Complementary Pathways

The unprecedented scope and complex nature of current global displacement has added renewed urgency to the debate surrounding safe, regular and sustainable access to safety for those fleeing persecution, war and conflict.

Refugees in need of protection often embark on perilous journeys over land and sea. Many do not survive these journeys. Their choice is affected, among other factors, by the scarcity of safe and legal pathways and the modest number of resettlement places available in Europe. Refugees and migrants are thus compelled to rely on the services of criminal groups, including smugglers, and potentially fall prey to human traffickers.

Expanding safe and legal avenues for refugees to reach Europe is therefore key to ensure and enhance access to international protection. Such pathways should be in addition to and complement resettlement as a tool of solidarity and responsibility‑sharing with those countries hosting the majority of refugees.

Expanding complementary pathways to protection has gained traction across Europe. In recent years, some states have been implementing complementary pathways such as humanitarian admission, humanitarian corridors, private sponsorship, family reunification programmes, or student scholarships for refugees.
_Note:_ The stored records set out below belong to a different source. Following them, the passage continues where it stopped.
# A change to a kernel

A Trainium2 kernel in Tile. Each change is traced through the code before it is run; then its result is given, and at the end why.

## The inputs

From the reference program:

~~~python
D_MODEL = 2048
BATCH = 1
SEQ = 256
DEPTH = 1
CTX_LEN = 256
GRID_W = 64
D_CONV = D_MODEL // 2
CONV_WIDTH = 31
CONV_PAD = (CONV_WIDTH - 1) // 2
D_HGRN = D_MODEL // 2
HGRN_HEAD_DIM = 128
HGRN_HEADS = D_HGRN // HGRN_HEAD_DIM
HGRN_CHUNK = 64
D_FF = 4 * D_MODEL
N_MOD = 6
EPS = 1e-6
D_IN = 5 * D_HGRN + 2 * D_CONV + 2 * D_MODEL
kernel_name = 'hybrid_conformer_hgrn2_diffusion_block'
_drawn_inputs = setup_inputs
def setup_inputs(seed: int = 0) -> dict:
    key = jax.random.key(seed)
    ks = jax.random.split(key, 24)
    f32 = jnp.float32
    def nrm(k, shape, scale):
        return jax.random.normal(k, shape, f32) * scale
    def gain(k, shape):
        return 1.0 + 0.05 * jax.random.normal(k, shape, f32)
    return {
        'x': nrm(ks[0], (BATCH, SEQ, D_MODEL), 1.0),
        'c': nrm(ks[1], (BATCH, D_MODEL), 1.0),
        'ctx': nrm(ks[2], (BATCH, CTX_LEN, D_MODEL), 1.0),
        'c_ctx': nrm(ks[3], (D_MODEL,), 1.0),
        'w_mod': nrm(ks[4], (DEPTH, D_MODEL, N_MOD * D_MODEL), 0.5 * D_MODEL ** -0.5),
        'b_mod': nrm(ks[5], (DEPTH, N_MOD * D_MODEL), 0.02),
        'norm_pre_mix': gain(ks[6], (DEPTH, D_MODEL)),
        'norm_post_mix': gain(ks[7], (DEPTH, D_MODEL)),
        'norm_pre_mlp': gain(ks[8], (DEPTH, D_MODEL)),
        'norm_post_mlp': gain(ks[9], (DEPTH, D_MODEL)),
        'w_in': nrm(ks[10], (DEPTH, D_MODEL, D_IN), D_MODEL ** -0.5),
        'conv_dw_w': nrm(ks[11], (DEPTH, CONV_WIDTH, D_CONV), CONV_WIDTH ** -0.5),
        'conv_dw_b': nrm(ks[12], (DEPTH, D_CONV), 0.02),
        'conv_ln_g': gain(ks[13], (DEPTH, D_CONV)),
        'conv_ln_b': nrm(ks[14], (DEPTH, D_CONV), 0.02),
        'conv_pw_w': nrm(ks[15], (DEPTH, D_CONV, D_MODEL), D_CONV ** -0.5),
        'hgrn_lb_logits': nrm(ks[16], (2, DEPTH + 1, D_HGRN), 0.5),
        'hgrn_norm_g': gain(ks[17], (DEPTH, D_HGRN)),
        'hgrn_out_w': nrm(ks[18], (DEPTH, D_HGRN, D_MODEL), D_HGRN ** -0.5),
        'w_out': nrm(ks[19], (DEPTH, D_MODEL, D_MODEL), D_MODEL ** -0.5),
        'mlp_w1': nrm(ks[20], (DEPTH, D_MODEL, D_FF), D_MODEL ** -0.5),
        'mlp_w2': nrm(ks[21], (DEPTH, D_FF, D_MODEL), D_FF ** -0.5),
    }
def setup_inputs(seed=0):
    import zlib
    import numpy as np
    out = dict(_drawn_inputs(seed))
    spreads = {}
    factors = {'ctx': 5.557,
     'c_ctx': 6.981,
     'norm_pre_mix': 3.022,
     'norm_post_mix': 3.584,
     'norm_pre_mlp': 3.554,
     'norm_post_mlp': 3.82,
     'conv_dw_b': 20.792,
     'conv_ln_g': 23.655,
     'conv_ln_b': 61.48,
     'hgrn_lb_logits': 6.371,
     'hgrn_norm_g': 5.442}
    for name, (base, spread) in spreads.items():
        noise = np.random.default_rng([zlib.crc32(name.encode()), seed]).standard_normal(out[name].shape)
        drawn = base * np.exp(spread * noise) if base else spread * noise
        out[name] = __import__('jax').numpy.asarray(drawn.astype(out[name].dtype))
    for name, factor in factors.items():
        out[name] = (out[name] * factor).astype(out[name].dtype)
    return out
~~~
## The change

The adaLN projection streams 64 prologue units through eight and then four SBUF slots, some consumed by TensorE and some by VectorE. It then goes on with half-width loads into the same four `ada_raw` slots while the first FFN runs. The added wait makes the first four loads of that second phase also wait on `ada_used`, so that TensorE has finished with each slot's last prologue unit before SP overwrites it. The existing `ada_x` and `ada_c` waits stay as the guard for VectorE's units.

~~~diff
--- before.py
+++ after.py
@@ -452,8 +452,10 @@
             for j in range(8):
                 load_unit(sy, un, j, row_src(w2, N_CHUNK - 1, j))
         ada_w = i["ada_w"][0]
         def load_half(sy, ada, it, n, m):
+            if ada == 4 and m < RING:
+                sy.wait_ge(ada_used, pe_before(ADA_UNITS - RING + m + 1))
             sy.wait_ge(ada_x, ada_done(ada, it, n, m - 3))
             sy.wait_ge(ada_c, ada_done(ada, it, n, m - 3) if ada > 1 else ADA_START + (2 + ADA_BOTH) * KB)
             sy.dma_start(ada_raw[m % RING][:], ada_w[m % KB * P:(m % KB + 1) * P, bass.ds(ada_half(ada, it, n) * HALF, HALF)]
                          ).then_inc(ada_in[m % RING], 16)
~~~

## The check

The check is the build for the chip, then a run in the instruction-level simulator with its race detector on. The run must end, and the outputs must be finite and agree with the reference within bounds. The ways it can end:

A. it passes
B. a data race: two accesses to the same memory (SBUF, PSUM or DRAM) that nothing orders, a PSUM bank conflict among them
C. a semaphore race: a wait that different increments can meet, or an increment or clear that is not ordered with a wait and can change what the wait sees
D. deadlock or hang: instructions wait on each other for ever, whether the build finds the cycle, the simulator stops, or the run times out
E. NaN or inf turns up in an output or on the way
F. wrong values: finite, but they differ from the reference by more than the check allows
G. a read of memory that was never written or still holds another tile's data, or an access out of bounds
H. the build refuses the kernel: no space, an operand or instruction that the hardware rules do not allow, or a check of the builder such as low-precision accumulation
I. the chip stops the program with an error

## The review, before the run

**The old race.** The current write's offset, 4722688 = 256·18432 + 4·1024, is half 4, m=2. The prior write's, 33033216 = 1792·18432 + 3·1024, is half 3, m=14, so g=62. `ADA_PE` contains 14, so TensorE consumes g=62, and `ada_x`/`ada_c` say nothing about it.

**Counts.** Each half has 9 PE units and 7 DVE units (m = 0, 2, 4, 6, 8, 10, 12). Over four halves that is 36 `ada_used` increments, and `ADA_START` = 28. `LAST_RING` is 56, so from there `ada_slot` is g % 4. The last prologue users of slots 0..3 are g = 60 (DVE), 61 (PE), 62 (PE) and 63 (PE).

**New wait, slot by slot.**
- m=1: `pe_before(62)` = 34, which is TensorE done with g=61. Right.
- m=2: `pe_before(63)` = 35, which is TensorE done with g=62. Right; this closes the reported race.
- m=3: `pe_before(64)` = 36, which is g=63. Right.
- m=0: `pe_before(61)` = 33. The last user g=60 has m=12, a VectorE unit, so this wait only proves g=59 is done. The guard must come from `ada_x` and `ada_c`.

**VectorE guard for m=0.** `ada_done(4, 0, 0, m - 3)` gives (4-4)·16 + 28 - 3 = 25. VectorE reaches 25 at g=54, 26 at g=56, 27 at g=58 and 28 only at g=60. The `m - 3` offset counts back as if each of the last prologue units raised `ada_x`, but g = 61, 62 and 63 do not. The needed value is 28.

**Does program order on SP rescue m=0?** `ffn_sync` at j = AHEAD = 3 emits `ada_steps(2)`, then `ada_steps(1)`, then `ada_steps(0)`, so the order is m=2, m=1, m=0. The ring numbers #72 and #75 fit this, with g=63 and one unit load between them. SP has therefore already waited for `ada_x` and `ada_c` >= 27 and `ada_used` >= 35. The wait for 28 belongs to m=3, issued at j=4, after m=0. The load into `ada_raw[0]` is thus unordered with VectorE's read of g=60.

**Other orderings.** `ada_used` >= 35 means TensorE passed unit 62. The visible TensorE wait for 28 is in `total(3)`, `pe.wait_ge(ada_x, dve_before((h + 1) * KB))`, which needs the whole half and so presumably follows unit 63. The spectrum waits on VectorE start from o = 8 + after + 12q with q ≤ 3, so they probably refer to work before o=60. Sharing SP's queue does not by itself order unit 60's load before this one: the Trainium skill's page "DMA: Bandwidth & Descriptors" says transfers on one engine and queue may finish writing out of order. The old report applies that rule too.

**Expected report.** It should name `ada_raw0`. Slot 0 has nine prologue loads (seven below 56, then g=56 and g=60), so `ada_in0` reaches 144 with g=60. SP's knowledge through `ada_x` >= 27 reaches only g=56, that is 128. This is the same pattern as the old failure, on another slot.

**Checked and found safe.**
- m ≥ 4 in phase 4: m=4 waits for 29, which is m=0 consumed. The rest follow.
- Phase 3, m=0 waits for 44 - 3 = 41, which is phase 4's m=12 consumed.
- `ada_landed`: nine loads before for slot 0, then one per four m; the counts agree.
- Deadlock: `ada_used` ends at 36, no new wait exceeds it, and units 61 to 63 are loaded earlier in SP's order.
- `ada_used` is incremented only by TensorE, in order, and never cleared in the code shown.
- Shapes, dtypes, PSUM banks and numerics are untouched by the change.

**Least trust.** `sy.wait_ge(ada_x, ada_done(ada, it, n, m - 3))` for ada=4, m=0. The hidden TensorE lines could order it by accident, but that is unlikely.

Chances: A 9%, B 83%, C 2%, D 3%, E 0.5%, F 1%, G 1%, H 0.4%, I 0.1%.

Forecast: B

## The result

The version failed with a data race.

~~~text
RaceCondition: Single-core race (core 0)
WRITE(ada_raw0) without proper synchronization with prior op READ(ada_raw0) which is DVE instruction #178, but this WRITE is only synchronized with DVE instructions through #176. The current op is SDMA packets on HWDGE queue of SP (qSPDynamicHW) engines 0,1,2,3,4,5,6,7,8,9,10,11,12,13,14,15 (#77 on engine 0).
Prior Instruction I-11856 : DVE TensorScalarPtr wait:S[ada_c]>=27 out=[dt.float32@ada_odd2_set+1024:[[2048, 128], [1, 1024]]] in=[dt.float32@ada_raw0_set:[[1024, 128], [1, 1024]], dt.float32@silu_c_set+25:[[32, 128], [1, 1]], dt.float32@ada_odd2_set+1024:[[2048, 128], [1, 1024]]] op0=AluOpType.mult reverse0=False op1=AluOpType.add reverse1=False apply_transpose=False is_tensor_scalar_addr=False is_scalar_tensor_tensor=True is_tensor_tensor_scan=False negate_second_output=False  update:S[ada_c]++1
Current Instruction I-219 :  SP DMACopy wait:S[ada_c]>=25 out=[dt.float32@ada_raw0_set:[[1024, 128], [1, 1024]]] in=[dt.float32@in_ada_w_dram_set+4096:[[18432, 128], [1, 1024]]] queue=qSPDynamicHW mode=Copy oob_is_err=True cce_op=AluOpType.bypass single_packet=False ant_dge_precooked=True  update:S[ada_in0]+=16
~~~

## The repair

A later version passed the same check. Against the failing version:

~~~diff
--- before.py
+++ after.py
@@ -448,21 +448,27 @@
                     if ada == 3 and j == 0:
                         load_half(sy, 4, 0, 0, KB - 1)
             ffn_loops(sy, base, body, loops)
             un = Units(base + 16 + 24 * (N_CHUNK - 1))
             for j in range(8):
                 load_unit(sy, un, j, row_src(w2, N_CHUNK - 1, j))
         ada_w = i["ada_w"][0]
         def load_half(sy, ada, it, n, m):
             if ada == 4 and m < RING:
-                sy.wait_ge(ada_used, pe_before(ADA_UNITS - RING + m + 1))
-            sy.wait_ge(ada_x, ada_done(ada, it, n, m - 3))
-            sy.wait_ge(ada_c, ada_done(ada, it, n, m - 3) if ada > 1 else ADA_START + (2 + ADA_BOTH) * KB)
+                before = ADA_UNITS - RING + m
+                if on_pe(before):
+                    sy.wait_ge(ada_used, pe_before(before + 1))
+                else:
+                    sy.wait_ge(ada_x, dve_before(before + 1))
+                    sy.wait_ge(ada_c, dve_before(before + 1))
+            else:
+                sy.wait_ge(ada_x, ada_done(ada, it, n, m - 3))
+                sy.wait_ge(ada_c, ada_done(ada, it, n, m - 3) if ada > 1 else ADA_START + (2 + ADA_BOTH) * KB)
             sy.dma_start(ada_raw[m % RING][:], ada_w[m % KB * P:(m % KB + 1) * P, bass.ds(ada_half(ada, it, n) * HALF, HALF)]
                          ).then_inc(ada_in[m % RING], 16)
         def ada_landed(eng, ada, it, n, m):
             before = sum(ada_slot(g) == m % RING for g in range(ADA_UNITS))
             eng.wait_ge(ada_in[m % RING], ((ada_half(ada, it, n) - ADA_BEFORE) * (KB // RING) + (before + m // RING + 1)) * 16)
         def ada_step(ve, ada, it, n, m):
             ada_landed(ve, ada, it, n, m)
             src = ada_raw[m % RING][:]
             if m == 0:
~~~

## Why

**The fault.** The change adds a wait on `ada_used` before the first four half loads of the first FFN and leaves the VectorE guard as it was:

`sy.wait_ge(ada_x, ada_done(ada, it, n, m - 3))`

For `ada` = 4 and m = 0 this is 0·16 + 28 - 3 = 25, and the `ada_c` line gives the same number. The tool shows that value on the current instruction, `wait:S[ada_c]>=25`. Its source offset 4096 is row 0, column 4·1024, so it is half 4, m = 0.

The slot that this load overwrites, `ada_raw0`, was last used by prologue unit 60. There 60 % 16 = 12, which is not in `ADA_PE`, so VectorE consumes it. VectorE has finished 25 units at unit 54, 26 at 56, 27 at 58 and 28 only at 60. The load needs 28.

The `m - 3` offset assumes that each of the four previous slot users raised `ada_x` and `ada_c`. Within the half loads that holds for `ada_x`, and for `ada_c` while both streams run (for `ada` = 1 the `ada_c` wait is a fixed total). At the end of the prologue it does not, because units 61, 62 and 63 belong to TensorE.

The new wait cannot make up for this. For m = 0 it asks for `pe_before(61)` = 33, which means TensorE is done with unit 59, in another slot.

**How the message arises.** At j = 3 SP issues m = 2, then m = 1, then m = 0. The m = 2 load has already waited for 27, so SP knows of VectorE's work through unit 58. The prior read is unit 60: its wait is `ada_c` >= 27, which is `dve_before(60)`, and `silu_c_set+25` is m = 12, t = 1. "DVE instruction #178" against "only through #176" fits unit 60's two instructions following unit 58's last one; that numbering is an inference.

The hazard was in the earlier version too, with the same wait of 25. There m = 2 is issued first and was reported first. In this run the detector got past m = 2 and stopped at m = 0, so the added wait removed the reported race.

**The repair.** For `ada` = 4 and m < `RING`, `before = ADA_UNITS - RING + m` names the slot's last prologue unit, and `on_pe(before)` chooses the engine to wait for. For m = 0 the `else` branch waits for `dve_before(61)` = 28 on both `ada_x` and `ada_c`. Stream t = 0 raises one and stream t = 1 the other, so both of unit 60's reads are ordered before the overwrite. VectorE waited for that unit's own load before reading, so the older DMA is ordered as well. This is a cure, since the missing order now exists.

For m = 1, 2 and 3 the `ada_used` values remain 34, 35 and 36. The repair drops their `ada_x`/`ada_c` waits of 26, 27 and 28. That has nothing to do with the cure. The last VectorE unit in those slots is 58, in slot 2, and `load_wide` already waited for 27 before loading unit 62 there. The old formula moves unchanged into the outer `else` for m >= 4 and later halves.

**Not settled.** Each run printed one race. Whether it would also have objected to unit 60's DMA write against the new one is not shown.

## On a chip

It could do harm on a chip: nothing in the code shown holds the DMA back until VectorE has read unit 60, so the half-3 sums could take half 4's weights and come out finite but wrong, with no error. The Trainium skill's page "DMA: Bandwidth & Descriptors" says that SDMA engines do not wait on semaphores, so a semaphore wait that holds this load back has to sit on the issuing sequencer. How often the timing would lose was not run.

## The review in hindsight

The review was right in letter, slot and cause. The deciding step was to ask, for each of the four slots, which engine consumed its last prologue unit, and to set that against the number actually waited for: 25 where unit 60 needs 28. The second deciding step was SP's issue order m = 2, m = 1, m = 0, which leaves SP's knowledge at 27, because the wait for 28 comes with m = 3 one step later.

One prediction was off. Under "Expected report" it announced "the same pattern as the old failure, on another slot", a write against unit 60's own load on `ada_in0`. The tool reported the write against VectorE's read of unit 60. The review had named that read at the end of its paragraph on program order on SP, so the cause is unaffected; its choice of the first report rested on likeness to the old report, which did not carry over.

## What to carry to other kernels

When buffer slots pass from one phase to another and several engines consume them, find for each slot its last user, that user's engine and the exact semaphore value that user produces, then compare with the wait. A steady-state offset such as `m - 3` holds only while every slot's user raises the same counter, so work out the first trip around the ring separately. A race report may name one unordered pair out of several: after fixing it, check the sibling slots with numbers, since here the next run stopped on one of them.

The Global Compact on Refugees also states that there is a need to extend other pathways of admission, as a complement to resettlement, to facilitate refugees’ access to protection. Such complementary pathways are therefore an integral part of UNHCR’s Three‑Year Strategy (2019‑2021), which has the ambitious goal of supporting two million refugees with complementary pathways to protection by the end of 2028.

The Global Compact on Refugees is a framework for more predictable and equitable responsibility‑sharing, recognizing that a sustainable solution to refugee situations cannot be achieved without international cooperation.

It provides a blueprint for governments, international organizations, and other stakeholders to ensure that host communities get the support they need and that refugees can lead productive lives.

It constitutes a unique opportunity to transform the way the world responds to refugee situations, benefiting both refugees and the communities that host them.

Its four key objectives are to:

  • Ease the pressures on host countries;
  • Enhance refugee self‑reliance;
  • Expand access to third‑country solutions;
  • Support conditions in countries of origin for return in safety and dignity.

IOM, UNHCR and ICMC have looked into the potential of complementary pathways and into available European examples. As part of the European Resettlement Network, a project co‑funded by the EU, the three organizations analysed the following avenues: humanitarian admission programmes, private sponsorship programmes and student scholarships.